### SOURCE INFORMATION
* * *

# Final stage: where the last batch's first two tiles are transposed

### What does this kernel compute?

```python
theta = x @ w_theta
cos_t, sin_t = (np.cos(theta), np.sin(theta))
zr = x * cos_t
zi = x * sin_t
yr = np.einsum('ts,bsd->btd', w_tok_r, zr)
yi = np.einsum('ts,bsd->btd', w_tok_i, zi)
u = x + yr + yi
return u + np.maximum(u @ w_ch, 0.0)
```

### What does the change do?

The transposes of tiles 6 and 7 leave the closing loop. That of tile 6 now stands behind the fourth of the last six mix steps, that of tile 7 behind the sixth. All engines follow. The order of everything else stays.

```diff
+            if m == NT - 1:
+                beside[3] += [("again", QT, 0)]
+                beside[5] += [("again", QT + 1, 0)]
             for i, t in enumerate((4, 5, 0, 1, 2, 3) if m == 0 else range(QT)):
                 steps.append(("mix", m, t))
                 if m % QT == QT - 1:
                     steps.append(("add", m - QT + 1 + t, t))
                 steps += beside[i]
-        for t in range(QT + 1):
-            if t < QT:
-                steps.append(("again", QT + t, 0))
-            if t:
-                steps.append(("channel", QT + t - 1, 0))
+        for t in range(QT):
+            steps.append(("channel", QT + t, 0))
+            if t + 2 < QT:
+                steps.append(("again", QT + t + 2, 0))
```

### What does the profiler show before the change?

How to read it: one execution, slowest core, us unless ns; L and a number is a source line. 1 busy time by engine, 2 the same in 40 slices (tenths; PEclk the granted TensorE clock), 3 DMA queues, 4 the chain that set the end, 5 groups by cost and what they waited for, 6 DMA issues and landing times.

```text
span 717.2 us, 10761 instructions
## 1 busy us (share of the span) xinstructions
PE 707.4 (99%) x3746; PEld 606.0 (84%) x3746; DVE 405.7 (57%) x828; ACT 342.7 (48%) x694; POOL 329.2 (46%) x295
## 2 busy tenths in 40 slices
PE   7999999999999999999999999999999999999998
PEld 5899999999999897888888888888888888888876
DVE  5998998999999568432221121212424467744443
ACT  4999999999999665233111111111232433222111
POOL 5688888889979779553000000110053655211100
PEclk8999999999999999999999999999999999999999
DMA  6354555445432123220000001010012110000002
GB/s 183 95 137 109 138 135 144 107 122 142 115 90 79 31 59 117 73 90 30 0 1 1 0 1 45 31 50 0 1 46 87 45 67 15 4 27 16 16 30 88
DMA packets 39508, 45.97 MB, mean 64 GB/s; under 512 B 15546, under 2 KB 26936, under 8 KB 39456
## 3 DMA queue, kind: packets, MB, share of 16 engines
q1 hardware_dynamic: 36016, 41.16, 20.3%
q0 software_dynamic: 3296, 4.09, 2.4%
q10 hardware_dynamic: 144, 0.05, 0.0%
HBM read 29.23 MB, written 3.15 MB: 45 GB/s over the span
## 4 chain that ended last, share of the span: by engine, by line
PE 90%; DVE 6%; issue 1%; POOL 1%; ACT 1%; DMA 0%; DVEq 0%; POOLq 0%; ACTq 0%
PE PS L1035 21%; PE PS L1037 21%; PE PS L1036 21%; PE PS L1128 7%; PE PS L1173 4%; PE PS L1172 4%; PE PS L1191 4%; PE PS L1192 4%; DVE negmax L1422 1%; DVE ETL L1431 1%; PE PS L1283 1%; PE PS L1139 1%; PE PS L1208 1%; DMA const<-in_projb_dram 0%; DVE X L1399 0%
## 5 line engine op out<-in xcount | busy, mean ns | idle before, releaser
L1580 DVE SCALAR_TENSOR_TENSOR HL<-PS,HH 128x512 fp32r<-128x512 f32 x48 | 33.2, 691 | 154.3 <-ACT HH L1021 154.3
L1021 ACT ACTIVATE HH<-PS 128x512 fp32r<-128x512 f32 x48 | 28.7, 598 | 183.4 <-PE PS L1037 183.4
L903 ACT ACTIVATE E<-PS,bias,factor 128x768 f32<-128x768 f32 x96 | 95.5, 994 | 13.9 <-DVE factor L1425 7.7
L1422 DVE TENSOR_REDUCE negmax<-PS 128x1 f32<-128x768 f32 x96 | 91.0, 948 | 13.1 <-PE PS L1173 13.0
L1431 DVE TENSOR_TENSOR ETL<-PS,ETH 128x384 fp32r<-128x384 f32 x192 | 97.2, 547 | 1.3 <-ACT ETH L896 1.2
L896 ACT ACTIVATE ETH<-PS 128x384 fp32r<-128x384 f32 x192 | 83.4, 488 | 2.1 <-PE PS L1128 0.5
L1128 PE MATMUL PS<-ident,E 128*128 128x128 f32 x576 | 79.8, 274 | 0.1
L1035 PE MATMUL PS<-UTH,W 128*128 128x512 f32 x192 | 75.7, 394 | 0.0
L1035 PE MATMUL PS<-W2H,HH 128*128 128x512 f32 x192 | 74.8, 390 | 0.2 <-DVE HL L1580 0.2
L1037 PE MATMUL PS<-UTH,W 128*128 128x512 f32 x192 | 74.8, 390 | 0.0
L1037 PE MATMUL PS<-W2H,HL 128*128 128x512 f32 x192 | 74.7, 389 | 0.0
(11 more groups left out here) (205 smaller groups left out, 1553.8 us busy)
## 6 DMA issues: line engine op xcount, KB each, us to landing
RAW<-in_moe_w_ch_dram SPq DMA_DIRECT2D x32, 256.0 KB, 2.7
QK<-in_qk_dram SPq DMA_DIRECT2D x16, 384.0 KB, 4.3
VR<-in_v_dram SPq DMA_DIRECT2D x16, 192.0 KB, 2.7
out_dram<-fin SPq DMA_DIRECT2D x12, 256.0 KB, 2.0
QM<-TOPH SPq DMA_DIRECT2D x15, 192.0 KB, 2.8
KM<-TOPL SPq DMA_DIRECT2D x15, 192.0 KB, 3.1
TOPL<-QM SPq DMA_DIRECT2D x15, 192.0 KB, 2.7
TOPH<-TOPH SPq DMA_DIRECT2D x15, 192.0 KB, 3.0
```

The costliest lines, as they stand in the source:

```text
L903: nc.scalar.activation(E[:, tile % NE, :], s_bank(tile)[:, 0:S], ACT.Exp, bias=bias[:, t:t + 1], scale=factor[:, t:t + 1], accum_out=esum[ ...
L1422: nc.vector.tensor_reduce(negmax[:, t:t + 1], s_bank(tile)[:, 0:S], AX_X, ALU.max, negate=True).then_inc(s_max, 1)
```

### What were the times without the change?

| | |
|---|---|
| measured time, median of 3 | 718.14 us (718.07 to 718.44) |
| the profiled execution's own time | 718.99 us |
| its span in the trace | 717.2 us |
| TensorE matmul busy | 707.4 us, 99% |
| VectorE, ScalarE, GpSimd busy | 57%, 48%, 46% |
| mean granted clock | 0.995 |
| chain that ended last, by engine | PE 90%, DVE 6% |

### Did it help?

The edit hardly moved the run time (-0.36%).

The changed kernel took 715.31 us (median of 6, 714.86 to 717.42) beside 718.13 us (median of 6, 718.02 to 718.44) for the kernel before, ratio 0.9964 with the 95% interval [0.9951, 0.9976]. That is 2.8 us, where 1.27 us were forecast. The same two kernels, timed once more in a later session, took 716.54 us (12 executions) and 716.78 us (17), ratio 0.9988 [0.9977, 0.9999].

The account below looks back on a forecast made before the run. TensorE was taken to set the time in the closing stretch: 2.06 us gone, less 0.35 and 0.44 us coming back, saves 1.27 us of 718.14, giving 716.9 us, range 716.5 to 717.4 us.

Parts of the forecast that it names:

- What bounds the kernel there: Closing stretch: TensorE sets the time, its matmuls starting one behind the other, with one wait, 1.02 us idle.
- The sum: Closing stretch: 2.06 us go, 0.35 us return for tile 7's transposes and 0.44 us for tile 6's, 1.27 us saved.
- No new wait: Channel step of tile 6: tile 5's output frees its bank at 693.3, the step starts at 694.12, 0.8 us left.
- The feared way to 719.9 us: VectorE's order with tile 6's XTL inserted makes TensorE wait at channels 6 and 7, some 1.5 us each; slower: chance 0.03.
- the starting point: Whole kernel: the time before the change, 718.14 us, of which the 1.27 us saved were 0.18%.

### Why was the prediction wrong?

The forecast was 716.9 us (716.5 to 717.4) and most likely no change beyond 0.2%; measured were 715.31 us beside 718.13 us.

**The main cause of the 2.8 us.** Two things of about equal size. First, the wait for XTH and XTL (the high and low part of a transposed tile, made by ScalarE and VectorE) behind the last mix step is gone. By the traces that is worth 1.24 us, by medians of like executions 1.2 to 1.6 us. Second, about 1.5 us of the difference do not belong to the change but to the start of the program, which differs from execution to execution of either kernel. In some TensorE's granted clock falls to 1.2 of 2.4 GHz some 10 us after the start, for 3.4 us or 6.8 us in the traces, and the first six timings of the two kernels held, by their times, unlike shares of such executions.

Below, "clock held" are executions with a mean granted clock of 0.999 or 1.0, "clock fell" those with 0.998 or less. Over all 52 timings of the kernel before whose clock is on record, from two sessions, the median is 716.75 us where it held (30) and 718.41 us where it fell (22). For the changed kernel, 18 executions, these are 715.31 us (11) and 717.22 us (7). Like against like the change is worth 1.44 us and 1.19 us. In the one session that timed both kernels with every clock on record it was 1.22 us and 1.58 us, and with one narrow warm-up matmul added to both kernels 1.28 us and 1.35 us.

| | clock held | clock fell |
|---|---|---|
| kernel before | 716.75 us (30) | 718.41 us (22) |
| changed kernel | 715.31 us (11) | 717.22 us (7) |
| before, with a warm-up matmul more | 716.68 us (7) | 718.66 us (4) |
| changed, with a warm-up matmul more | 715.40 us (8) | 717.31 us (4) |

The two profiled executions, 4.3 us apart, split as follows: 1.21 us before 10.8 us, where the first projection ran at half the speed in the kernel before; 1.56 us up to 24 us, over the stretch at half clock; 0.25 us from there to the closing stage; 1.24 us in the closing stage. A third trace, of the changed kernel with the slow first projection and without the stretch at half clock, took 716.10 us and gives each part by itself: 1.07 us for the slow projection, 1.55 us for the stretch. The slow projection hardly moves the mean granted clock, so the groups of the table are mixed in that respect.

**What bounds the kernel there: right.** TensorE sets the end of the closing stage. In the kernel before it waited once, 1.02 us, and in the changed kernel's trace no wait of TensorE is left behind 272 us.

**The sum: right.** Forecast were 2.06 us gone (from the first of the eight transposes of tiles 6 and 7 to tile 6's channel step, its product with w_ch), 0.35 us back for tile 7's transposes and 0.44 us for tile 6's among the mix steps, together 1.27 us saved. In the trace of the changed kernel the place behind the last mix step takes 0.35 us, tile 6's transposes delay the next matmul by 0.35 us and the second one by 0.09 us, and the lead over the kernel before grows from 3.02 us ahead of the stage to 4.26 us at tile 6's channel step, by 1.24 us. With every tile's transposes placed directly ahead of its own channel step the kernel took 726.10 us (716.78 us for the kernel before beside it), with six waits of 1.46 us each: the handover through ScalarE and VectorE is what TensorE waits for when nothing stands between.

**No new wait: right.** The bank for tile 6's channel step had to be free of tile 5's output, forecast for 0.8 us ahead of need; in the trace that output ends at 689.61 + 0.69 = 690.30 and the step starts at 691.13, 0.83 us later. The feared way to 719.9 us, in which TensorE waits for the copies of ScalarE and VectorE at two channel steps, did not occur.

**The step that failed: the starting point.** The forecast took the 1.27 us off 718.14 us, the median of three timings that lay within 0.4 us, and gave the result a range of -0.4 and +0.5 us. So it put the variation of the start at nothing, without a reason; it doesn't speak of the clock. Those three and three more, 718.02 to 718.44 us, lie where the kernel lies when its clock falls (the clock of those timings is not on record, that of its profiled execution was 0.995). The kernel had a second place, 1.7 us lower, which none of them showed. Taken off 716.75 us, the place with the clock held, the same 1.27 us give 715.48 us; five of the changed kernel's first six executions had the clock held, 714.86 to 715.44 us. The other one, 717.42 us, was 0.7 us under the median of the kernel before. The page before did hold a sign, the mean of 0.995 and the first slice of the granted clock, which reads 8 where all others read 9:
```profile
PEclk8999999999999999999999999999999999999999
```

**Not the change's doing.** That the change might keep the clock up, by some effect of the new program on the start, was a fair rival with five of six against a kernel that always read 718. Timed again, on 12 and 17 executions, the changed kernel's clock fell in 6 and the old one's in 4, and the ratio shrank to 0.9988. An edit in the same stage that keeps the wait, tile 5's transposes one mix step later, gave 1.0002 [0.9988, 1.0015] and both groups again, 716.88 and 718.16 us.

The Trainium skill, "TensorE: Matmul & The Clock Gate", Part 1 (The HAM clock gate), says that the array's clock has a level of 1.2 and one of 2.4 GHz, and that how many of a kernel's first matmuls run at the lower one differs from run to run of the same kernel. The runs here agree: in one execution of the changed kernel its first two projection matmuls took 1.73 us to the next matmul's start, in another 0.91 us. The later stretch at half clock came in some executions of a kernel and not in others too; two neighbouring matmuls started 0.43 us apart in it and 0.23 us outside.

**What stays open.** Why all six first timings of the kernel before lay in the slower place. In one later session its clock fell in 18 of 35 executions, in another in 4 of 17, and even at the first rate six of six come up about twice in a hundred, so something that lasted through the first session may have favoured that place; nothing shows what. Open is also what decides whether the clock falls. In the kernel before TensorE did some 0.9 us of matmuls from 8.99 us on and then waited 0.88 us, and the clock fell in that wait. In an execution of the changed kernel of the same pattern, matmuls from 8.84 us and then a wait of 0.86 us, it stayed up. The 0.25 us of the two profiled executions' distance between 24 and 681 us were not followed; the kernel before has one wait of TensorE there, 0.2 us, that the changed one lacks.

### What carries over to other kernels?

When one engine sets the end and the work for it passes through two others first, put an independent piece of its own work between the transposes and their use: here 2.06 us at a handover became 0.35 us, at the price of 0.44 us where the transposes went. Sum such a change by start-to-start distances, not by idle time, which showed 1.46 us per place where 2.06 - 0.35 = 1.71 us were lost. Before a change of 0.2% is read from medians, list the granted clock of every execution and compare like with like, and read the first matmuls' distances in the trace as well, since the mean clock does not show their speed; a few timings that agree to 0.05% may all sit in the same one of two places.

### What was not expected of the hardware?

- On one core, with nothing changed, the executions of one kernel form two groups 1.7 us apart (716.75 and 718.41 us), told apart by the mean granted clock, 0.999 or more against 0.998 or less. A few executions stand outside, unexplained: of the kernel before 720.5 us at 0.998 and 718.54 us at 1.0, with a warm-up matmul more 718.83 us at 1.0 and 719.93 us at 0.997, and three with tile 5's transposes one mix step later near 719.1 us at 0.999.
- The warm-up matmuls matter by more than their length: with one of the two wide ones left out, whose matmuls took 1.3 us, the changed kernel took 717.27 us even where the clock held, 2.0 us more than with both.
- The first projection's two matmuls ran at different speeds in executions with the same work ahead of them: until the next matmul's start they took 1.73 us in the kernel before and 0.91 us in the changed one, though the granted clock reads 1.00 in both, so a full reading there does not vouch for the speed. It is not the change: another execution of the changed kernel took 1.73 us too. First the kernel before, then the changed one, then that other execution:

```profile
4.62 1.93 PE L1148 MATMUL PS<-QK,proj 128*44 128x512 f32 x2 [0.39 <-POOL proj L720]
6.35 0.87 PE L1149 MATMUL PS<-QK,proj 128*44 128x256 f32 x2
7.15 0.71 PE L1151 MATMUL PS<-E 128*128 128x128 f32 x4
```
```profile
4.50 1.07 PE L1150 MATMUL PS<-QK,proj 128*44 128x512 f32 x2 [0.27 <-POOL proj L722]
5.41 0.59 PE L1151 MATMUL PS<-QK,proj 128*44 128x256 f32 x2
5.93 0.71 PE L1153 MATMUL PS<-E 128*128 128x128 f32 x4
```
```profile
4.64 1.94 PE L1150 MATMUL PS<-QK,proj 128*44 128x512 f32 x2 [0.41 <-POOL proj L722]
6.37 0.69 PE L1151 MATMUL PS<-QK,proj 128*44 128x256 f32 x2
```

* * *

### WHAT YOU NEED TO DO
Find the lines that mention "program" in the entries and show them.

### COMPLETED TASK
**The main cause of the 2.8 us.** Two things of about equal size. First, the wait for XTH and XTL (the high and low part of a transposed tile, made by ScalarE and VectorE) behind the last mix step is gone. By the traces that is worth 1.24 us, by medians of like executions 1.2 to 1.6 us. Second, about 1.5 us of the difference do not belong to the change but to the start of the program, which differs from execution to execution of either kernel. In some TensorE's granted clock falls to 1.2 of 2.4 GHz some 10 us after the start, for 3.4 us or 6.8 us in the traces, and the first six timings of the two kernels held, by their times, unlike shares of such executions.
**Not the change's doing.** That the change might keep the clock up, by some effect of the new program on the start, was a fair rival with five of six against a kernel that always read 718. Timed again, on 12 and 17 executions, the changed kernel's clock fell in 6 and the old one's in 4, and the ratio shrank to 0.9988. An edit in the same stage that keeps the wait, tile 5's transposes one mix step later, gave 1.0002 [0.9988, 1.0015] and both groups again, 716.88 and 718.16 us.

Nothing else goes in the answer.